Sat 02-Mar-2019

Some assorted reflections on cryptocurrencies a little more than a year since the peak (Dec-2017). Hindsight is always 20/20, but I never was on the crypto bandwagon (and there are timestamped records to prove it…), so I believe I have the right to a little bit of “told you so” smugness.

A number of friends and colleagues have in recent days mentioned the FCA cryptocurrency assets consultation paper, which made me reflect. That FCA is on top of fintech developments is in itself great; regulators haven’t historically always been known for being ahead of the curve, but in recent years there has been marked improvement (nb. FCA isn’t the only regulator proactively looking into cryptocurrencies – regulators in many jurisdictions including USA, German, France, China, Australia, Japan and EU (ESMA) published guidelines, consultation papers, or cautions pertaining to investing in coins and tokens).

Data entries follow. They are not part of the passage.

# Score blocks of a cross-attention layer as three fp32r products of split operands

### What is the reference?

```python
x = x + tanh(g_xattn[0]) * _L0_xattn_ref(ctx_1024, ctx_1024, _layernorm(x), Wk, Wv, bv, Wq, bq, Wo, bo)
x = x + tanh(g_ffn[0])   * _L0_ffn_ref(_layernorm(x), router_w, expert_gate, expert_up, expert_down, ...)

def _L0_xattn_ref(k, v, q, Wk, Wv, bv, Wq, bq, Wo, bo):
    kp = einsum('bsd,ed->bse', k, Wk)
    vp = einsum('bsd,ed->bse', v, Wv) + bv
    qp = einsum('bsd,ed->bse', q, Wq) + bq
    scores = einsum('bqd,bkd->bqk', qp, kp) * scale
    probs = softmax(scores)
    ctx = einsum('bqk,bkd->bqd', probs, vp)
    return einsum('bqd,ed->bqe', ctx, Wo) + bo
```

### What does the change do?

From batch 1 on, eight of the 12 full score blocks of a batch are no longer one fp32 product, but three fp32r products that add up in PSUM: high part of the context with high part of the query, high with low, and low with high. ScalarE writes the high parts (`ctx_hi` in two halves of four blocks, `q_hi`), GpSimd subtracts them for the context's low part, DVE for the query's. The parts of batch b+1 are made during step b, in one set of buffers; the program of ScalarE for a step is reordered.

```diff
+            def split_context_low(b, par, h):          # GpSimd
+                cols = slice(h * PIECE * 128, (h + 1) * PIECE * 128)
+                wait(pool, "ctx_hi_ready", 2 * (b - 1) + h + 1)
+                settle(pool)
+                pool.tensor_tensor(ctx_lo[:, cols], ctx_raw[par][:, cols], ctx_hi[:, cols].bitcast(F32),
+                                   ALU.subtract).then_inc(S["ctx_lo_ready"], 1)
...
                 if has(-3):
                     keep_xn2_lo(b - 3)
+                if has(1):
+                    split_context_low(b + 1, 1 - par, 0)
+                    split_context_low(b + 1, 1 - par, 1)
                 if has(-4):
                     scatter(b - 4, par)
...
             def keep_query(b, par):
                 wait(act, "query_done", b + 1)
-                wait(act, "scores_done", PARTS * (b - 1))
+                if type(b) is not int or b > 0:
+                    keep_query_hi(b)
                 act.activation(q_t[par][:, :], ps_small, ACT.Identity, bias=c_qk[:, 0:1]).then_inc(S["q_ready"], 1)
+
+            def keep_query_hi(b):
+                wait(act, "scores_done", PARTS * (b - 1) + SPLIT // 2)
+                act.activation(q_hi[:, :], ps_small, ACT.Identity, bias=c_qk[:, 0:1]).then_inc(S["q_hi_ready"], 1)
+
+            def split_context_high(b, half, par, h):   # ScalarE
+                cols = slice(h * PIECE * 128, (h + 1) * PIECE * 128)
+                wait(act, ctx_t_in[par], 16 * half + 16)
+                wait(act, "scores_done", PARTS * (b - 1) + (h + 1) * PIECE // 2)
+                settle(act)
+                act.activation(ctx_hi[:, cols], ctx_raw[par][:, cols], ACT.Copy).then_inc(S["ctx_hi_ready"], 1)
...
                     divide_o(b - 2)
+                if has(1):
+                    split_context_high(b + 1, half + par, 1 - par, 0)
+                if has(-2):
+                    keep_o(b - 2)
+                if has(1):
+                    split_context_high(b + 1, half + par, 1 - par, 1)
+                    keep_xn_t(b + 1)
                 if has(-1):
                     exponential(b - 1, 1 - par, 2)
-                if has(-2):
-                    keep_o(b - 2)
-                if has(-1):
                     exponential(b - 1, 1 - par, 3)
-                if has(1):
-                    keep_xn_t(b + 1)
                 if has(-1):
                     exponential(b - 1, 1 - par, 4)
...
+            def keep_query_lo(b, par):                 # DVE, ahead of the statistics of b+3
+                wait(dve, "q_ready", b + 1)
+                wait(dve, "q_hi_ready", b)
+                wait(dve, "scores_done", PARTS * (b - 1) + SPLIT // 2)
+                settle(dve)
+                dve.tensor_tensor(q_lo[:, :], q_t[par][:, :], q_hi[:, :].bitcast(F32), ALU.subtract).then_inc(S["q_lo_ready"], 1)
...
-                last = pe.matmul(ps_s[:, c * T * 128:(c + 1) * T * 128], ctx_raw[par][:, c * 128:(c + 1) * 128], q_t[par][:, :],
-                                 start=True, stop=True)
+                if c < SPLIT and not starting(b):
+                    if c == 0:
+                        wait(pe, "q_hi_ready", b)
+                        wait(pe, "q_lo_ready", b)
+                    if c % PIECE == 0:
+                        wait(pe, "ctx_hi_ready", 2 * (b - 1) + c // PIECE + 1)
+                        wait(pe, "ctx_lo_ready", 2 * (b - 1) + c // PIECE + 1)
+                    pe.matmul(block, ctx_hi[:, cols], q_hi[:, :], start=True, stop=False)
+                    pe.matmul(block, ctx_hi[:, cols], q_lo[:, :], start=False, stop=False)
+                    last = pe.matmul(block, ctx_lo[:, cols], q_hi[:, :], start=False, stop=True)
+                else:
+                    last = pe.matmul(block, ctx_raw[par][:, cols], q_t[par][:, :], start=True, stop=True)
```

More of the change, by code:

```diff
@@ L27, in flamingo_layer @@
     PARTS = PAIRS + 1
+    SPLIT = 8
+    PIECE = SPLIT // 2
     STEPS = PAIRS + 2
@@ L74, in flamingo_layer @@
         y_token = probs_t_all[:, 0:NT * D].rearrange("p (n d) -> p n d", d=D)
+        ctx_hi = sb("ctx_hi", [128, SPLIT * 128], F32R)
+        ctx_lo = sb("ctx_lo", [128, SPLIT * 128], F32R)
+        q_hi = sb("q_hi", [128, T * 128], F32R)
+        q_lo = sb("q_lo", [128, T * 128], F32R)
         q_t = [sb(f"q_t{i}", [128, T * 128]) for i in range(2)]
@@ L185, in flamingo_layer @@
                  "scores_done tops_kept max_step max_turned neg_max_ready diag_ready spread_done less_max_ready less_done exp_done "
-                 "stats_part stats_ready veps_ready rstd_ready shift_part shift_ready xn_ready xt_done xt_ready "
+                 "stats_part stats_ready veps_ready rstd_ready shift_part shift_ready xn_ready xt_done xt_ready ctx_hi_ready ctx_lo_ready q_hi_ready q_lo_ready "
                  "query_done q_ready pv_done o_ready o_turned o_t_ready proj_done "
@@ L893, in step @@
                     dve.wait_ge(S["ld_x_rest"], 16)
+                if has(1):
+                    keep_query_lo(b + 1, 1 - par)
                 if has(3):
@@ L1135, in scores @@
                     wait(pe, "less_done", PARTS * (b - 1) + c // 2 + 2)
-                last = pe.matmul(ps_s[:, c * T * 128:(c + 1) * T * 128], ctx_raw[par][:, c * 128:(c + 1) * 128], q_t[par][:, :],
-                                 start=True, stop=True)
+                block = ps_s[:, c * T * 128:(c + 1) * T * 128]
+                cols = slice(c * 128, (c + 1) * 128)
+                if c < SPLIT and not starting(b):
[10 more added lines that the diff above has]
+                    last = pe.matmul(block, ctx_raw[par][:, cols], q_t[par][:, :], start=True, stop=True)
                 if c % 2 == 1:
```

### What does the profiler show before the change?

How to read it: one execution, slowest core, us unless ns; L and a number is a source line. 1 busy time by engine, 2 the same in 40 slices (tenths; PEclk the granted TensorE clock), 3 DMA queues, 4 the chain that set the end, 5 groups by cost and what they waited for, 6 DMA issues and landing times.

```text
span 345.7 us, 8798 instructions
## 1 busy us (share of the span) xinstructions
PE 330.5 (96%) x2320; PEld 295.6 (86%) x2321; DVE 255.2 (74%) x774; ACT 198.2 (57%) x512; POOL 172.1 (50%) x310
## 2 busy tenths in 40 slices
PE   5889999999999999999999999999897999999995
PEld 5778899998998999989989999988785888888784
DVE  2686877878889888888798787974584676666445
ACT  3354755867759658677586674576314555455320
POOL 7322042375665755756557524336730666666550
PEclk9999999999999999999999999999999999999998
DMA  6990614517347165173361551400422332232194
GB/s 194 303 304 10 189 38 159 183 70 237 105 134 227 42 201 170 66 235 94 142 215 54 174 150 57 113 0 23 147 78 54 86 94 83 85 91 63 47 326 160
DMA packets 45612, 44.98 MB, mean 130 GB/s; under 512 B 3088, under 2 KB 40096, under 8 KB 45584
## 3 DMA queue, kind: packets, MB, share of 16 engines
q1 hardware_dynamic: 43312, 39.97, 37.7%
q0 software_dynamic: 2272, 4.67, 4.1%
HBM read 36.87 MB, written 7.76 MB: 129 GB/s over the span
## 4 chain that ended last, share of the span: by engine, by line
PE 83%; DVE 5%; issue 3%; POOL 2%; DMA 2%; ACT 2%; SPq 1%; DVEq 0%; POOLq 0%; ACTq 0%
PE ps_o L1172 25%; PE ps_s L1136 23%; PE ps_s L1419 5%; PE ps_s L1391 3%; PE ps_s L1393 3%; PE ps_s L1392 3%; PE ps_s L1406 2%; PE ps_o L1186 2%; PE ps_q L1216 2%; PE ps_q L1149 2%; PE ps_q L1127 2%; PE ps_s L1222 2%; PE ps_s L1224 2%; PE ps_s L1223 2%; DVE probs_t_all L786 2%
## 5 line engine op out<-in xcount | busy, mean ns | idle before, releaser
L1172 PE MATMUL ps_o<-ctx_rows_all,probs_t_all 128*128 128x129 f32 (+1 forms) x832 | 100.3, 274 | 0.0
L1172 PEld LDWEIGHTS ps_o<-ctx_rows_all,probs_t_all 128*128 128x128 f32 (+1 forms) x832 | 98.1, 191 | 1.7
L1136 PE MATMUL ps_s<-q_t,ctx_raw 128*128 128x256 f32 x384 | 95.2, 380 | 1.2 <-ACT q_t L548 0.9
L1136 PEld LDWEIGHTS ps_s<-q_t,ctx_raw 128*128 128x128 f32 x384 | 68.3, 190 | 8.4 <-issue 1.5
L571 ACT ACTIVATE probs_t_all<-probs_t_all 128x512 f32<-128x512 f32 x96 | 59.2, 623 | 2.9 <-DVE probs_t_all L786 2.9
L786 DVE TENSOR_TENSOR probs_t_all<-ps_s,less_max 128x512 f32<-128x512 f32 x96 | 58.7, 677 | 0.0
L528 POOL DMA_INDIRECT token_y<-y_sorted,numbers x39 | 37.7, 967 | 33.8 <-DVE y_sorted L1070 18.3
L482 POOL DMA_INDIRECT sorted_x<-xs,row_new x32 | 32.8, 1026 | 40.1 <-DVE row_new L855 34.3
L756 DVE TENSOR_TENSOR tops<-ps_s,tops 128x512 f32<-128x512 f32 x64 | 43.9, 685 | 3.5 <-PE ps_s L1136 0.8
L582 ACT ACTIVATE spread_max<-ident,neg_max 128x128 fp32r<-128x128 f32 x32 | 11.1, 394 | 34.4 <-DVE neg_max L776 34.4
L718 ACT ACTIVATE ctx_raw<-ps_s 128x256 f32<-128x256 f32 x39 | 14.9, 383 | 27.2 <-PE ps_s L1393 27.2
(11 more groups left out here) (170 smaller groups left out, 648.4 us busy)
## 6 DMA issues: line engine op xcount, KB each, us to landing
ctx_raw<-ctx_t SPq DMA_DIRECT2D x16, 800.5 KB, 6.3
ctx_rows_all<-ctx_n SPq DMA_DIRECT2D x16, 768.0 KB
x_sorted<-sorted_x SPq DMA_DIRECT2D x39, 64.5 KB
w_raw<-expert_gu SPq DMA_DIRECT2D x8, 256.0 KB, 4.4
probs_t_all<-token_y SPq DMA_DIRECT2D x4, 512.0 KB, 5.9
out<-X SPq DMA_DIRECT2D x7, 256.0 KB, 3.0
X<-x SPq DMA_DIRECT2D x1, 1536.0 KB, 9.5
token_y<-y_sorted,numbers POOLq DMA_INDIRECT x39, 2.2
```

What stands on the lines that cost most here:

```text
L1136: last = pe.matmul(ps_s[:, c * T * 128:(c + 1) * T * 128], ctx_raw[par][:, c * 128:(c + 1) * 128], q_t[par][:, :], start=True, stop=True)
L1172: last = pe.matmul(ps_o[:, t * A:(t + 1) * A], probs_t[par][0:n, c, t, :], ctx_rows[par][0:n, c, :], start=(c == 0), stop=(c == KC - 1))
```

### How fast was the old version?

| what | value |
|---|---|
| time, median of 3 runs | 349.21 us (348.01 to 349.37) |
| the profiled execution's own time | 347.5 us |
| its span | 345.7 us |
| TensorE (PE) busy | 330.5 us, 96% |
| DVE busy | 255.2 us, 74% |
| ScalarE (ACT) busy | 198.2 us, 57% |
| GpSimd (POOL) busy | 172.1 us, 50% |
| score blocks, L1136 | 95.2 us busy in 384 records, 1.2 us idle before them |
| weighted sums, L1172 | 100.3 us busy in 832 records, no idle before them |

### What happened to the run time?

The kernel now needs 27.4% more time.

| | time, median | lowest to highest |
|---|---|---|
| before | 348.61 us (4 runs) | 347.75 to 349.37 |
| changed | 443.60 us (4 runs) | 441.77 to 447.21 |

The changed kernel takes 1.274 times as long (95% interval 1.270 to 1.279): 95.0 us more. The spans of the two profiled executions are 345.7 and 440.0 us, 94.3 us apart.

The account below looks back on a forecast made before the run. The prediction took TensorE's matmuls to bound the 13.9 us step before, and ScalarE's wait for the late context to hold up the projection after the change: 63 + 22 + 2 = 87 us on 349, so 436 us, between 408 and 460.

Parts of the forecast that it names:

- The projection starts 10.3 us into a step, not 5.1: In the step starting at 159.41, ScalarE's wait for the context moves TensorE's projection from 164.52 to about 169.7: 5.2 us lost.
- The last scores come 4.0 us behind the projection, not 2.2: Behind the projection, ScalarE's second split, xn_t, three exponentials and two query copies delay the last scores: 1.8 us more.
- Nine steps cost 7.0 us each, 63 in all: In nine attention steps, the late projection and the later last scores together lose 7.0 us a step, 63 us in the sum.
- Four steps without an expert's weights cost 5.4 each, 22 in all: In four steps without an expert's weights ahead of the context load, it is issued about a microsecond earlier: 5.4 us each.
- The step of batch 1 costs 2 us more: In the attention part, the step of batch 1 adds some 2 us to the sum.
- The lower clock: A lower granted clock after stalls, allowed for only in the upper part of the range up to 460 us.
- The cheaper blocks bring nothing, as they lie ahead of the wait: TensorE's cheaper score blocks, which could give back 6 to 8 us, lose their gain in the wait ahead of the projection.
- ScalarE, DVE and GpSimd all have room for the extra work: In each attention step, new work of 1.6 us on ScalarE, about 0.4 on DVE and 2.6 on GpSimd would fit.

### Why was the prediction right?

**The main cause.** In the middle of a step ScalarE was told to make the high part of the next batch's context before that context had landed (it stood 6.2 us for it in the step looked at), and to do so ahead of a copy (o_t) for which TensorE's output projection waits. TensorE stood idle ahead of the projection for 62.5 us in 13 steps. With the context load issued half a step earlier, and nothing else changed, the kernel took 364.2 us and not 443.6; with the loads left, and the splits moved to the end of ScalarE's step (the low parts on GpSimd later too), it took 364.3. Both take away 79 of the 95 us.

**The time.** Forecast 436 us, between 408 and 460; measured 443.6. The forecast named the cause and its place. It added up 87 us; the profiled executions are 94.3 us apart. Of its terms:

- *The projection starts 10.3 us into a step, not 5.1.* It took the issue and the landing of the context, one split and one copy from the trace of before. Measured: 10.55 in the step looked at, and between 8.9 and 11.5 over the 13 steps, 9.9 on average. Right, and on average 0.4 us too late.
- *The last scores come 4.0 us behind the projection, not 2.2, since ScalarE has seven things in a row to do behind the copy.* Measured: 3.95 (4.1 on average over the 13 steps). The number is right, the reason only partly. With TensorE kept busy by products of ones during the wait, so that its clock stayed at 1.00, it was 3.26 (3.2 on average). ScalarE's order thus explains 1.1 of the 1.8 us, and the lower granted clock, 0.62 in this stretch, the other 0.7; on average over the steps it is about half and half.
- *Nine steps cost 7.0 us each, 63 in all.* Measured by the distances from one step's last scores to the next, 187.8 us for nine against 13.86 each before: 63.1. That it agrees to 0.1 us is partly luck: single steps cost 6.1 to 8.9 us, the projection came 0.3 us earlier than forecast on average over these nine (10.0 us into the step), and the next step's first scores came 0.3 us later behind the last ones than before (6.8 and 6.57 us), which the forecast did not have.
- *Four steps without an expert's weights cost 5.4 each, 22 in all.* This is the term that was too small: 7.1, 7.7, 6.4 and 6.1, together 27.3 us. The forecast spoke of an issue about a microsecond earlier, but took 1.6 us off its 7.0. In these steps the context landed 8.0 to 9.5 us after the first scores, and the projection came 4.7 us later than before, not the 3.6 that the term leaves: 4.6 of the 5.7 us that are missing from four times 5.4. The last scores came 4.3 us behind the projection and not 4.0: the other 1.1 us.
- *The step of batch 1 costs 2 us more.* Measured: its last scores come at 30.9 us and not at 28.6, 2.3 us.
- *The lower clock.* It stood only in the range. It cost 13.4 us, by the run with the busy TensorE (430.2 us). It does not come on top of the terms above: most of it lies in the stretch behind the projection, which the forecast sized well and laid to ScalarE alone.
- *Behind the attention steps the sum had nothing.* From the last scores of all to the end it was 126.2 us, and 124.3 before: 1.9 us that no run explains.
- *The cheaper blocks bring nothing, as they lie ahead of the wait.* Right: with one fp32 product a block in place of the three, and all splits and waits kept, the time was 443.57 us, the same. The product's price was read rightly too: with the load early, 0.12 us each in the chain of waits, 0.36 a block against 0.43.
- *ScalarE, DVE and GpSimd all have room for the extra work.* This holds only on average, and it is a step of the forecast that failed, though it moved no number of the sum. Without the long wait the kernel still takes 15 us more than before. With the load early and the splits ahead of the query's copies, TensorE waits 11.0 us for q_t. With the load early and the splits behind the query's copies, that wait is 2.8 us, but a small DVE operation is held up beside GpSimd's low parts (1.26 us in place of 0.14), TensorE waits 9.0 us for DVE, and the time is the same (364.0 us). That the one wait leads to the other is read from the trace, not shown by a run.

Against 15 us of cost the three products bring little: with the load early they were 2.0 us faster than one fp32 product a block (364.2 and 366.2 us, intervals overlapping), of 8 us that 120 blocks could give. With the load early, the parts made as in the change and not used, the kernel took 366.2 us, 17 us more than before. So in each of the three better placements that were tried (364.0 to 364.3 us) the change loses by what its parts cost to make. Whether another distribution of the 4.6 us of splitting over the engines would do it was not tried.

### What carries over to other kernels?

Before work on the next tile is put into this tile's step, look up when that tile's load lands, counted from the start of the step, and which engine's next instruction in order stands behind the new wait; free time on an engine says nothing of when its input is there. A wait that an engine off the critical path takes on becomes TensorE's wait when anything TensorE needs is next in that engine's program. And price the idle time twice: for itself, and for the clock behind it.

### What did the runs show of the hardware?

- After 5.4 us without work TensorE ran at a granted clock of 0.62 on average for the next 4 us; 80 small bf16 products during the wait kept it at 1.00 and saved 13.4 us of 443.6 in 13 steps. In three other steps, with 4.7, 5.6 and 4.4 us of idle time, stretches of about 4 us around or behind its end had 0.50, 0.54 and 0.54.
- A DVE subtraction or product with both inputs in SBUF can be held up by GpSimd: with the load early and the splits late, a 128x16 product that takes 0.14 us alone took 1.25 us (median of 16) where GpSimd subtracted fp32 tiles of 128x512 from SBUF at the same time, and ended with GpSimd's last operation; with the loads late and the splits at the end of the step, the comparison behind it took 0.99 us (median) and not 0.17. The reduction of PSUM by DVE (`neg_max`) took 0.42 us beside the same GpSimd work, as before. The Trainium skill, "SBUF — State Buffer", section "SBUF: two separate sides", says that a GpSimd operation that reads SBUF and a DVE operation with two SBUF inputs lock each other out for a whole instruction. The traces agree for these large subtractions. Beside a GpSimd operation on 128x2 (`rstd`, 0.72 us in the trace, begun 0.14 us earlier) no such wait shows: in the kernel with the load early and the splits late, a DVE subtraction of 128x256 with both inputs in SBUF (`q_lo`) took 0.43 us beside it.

Reading the FCA paper I recalled an article in Wired magazine (UK edition) published more or less exactly a year ago, at a time when bitcoin was only beginning the precipitous slide off its all-time peak of nearly USD 20,000 (which happened in Dec-2018), all things crypto were still the hottest topic in fintech, utilities and services were meant to become a better and less-centralized, and nothing could have possibly gone wrong. And there was plenty of money being thrown at crypto. PLEN-TY.

While the article was measured and not too hype’y, it still struck me as a little less critical than I’d expect from Wired. But that in itself is probably a reflection of the time it was written in: it was such a frenzied and insane period, even measured journalism would still reflect a little bit of that insanity, it had to (my favourite quote: “<<We had all the money we needed to build the software,>> CEO Brendan Blumer told me. <<All the money that comes from the token sale will be’s profit.>>” – I mean, that level of crazy puts the “AAA” CDO’s of the aughts to shame).

One thing that stood out factually in the article is that coins and tokens were referenced synonymously, while they shouldn’t be. I would have never picked up on it had it not been for a very useful session at Clifford Chance in Jun-2018, and that difference is useful to know: while the entire ecosystem is ultra-fluid (as you’d expect given that it’s entirely digital), coins are generally a medium of exchange native to given chain and do not represent any claims or assets, while tokens tend to represent claims against the issuer or some sort of rights. So it’s really not the same thing, with tokens falling quite closely under the definition of a security.

What was symbolic to me in this “what a difference a year makes” story is that *the* crypto investor extraordinaire, Brock Pierce featured in the Wired story has been a subject of a super-scathing expose by John Oliver (a part of entire episode-length scathing expose of crypto in general and bitcoin in particular) and the 2 ventures he’s been associated with are yet to revolutionise the world (I’m not saying they can’t or won’t, I’m saying that they haven’t as yet), while the other, seemingly much more measured crypto venture from the same article, Dovu, appears to still be out there, but (see above) is yet to deliver anything I would want to use.

More broadly one can’t help but notice that despite the hype, the interest, the obscene amounts of money, and genuinely innovative technology there hasn’t been a genuine game-changing disruption use case as yet; JP Morgan and its blockchain-based cross-country payment project may be one exception, the Japanese project of improving efficiency of the power grid may be another, but even those are still pilots / POC’s – definitely not verified success stories (at least not yet).